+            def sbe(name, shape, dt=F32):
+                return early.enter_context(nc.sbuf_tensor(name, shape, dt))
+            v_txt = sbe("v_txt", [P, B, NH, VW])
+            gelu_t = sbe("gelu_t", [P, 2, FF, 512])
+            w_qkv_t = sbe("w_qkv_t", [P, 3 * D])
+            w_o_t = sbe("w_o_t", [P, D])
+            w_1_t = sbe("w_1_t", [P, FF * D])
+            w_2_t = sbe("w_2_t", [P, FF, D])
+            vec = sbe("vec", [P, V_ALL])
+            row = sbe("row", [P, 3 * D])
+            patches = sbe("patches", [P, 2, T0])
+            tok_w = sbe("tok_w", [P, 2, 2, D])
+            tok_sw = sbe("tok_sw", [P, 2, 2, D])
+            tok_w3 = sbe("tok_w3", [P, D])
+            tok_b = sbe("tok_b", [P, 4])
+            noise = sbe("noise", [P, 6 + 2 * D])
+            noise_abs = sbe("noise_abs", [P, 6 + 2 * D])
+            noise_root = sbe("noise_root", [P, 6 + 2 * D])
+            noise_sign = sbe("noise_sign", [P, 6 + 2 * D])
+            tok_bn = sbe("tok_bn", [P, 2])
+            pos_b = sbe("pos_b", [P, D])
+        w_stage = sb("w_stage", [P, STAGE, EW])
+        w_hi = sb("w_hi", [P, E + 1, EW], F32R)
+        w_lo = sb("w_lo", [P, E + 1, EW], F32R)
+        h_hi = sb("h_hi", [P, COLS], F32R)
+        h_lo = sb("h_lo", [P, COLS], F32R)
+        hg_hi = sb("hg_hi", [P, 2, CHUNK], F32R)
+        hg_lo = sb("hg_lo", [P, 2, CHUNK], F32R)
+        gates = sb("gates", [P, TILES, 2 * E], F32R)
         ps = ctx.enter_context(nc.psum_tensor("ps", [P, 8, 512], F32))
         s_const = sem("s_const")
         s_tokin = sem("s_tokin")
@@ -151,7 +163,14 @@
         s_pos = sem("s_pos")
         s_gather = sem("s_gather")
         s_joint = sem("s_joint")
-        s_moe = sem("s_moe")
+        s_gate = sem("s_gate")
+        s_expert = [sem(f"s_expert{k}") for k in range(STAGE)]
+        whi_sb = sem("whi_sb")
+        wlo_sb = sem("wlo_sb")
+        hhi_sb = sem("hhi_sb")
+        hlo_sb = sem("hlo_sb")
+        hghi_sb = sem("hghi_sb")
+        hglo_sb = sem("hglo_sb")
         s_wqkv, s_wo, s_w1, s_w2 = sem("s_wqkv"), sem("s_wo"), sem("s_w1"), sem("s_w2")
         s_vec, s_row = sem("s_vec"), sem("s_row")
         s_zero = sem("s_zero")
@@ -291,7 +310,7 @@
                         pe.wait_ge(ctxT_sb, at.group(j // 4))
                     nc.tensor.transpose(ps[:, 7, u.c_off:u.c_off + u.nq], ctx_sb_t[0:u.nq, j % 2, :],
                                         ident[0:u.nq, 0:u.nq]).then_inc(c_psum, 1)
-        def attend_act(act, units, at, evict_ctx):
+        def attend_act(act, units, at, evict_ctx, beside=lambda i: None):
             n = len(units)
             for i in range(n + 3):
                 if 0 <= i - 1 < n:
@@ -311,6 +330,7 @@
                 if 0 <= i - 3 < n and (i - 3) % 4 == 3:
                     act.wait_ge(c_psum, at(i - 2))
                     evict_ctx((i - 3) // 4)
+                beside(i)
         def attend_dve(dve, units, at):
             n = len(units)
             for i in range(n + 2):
+++
_Instructions for the task_. The lines from the one holding "-311,6 +330,7 @@" to the final line of the entries, both included, are what should be output, exactly and alone.

_Final answer_.
@@ -311,6 +330,7 @@
                 if 0 <= i - 3 < n and (i - 3) % 4 == 3:
                     act.wait_ge(c_psum, at(i - 2))
                     evict_ctx((i - 3) // 4)
+                beside(i)
         def attend_dve(dve, units, at):
             n = len(units)
             for i in range(n + 2):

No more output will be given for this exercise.